Велика и непостижима эта штука — дьяческая благорассудность, и тот, кто хочет переплюнуть других то ли свадьбой, то ли крестинами, то ли даже похоронами, тот не пустит дела на самотёк, не доверится дьяческой благорассудности и разрядным книгам, в которых эта же самая благорассудность, задобренная серебром и шубами, давно утвердила себя чернильной строкой, смешав праведное с грешным.
Вот и Сицкий от той же заботы заходился обхаживать Висковатого, зная, что тот, составлявший последний царский свадебный чин, будет непременно составлять и этот.

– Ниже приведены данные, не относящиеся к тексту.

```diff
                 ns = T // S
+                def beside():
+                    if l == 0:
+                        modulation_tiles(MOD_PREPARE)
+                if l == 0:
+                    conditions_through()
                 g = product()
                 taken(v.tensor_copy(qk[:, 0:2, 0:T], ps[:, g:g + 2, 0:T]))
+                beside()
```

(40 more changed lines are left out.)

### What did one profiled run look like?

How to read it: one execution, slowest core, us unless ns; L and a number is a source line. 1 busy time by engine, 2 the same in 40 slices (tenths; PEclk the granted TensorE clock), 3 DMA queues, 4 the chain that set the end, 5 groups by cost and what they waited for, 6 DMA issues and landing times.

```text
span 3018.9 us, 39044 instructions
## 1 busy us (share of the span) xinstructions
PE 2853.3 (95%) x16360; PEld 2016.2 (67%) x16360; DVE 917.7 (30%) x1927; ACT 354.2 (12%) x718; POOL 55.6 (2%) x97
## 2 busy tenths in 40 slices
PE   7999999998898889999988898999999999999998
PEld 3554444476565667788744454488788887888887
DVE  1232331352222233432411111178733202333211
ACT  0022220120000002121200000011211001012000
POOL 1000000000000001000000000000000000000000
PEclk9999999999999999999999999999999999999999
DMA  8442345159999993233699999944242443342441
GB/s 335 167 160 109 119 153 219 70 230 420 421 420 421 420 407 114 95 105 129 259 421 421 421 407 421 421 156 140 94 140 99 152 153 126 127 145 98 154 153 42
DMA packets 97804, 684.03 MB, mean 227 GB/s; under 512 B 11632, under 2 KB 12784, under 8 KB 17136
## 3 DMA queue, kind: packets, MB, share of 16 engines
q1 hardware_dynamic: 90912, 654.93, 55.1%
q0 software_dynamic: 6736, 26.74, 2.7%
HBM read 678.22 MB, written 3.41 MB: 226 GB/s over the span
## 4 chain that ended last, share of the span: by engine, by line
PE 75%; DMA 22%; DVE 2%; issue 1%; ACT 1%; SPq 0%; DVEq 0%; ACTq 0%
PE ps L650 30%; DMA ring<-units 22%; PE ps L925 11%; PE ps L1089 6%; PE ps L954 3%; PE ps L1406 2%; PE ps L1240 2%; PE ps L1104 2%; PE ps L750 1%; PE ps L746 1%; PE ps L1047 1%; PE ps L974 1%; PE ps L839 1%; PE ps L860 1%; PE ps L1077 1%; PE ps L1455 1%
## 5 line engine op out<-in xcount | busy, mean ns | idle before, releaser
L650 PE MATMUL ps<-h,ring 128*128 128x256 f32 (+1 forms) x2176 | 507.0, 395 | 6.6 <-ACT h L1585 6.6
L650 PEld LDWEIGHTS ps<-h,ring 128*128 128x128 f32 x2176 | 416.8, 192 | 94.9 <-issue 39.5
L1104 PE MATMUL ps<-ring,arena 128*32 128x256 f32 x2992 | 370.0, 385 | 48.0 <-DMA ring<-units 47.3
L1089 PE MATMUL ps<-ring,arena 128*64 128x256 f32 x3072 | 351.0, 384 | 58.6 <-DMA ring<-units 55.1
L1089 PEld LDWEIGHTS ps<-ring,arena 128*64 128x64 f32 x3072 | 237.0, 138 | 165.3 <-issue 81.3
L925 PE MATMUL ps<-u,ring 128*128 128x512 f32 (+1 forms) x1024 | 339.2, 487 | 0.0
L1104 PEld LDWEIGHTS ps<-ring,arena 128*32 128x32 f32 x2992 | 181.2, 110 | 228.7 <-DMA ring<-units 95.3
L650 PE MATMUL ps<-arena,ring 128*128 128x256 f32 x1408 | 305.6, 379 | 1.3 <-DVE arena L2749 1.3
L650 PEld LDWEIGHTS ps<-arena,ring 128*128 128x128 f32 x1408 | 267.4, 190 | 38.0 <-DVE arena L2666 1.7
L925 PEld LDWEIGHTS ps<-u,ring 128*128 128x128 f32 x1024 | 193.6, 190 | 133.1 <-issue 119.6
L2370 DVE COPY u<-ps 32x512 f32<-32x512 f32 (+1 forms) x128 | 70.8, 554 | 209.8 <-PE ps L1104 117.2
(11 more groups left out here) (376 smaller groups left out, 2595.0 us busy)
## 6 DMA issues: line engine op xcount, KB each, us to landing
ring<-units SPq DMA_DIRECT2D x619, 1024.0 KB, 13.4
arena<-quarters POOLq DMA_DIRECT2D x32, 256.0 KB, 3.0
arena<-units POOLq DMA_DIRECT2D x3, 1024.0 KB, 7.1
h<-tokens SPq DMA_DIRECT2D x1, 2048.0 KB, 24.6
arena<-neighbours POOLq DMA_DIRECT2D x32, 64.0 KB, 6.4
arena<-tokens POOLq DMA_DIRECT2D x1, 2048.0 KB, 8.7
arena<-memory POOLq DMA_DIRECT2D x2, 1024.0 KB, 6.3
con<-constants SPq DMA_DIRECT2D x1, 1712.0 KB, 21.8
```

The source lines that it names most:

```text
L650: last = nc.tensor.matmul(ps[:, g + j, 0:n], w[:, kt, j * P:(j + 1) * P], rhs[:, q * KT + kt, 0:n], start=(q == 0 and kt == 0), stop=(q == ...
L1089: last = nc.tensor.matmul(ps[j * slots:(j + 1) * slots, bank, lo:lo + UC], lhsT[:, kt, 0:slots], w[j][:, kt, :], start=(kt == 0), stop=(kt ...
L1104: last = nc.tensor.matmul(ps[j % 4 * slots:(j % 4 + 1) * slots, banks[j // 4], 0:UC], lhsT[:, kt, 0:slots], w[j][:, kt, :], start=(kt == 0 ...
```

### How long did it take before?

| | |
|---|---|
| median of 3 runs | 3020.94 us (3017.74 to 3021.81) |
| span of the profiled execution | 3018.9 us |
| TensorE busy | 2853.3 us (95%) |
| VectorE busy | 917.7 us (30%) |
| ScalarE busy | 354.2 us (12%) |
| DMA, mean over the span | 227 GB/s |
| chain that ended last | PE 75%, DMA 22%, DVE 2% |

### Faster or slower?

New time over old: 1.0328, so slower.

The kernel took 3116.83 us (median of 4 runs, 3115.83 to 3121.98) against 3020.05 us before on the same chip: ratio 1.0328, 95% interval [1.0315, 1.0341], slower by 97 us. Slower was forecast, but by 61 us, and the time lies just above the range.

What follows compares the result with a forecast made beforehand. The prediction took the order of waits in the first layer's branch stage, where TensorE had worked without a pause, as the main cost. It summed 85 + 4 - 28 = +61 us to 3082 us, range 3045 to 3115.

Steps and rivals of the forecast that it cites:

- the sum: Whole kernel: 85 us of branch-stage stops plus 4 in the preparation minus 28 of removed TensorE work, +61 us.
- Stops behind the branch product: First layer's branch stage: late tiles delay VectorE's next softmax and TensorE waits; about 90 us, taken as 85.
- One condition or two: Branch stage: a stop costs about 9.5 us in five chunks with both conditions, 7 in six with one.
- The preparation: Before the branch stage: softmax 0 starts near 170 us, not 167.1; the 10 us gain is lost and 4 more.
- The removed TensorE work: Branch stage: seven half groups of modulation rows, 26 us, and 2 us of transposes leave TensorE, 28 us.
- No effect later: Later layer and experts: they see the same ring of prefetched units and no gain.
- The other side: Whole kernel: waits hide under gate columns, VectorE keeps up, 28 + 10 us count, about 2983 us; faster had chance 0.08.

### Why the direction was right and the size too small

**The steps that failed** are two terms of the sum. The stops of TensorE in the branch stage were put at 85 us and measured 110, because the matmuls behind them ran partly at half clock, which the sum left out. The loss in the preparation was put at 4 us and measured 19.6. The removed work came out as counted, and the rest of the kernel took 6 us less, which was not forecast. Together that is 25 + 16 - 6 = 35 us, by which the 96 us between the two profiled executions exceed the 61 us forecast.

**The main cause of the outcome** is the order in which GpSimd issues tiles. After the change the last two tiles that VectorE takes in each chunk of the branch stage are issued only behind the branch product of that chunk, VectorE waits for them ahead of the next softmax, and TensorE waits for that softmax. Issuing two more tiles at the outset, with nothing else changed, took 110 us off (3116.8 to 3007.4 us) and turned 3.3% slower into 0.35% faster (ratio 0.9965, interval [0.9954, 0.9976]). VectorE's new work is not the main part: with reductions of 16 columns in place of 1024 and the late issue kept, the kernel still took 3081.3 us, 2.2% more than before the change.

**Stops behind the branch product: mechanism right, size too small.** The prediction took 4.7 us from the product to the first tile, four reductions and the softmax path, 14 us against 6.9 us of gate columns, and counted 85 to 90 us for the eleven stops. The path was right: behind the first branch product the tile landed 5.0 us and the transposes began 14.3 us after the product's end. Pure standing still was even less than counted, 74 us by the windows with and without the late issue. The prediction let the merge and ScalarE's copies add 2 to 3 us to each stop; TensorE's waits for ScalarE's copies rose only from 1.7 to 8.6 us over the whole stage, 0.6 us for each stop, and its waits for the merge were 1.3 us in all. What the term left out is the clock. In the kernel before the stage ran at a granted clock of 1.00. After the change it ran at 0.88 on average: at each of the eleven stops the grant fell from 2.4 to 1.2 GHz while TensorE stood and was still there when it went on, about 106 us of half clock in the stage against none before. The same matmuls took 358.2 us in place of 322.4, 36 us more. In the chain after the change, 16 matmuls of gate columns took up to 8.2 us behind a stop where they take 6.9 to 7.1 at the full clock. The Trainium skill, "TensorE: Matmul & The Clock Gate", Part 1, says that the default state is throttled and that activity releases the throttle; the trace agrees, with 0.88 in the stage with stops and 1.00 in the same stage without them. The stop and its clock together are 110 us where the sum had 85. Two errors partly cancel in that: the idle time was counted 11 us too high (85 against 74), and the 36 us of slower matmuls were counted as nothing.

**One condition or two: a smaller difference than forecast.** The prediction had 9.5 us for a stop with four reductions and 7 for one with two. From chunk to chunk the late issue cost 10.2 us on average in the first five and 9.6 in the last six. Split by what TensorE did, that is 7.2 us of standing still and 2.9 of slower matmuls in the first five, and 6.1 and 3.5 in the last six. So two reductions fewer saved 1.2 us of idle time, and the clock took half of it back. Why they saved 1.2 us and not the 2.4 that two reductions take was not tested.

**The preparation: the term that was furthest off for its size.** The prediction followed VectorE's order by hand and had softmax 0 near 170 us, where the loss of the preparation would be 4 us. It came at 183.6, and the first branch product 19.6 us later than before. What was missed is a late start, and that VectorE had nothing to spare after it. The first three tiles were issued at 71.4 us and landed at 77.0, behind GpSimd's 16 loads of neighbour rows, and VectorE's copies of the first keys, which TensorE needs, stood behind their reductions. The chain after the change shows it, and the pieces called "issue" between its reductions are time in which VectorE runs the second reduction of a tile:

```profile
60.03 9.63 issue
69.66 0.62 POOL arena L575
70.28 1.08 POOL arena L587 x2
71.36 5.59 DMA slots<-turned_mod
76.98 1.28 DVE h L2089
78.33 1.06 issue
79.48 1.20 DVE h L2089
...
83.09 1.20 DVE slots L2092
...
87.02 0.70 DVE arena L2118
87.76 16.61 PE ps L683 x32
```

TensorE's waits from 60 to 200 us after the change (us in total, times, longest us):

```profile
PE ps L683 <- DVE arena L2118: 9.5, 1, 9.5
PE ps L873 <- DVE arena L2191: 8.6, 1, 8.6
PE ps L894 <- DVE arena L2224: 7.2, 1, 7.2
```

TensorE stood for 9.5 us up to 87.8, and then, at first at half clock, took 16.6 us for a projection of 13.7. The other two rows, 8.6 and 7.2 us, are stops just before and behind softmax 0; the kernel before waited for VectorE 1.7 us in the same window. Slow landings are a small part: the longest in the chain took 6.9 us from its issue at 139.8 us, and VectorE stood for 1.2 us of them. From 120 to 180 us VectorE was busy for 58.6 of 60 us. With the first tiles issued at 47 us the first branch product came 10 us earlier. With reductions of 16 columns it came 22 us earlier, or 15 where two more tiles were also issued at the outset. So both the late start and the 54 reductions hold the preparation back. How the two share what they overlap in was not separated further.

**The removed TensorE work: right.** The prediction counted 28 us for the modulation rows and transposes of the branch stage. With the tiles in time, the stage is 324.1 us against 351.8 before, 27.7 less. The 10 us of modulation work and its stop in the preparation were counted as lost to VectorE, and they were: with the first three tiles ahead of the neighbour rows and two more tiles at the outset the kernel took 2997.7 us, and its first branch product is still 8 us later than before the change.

Боярин не питал надежды задобрить или подкупить дьяка: Висковатый был неподкупен, и ни серебро, ни шубы, ни соболя не заставили бы его составить для Сицкого чин, которого ни он, ни его дочь не заслуживали. Просить дьяка, уповая на его добросердечность, тоже было бесполезно: он не был добрячком. Наоборот, слыл суровым и непреклонным, даже беспощадным, особенно в делах службы, потому что стремился быть справедливым, а справедливость — это чаще кнут, чем пряник.
Зная всё это, Сицкий намерился подойти к дьяку совсем с иной стороны: соблазнить, подкупить его собственным расположением. Ведь он, Сицкий, — глава особой думы, созданной Иваном при царевичах, и, стало быть, главный опекун, ежели... И дьяк, конечно, как и все иные, не может не думать об этом и не приискивать себе новой опоры на случай этого ежели.
Что злато, что серебро, что шубы, шелка, бархаты? Для мудрого вся эта рухлядь — ничто! Иное дело — человеческое расположение! Дружбу и участливость не купишь ни за какие деньги. А земное счастье переменчиво: сегодня ты на коне, а завтра сброшен долу, в прах, в гной, и кто тебя поднимет оттуда, как не тот, кто облагодетельствован тобой. Так думал Сицкий, нисколько не сомневаясь, что Висковатый, со своим умом и прозорливостью, не станет пренебрегать его благорасположением. Он был неглуп, Сицкий, и понимал людей, но понимал ровно настолько, насколько понимал самого себя, и потому мерил всех на свой аршин. А той меры, которая могла бы быть приложима к Висковатому, он не знал и не подозревал даже её истинной величины и сущности, и потому сейчас — с презрением, поняв, что не возьмёт дьяка своими ласками, а после — в злорадстве, когда свершится над дьяком лютая воля царя, он будет думать, что дьяк просто ошалел от свалившегося на него счастья, положив себе слишком высокую меру и слишком высоко оценив себя.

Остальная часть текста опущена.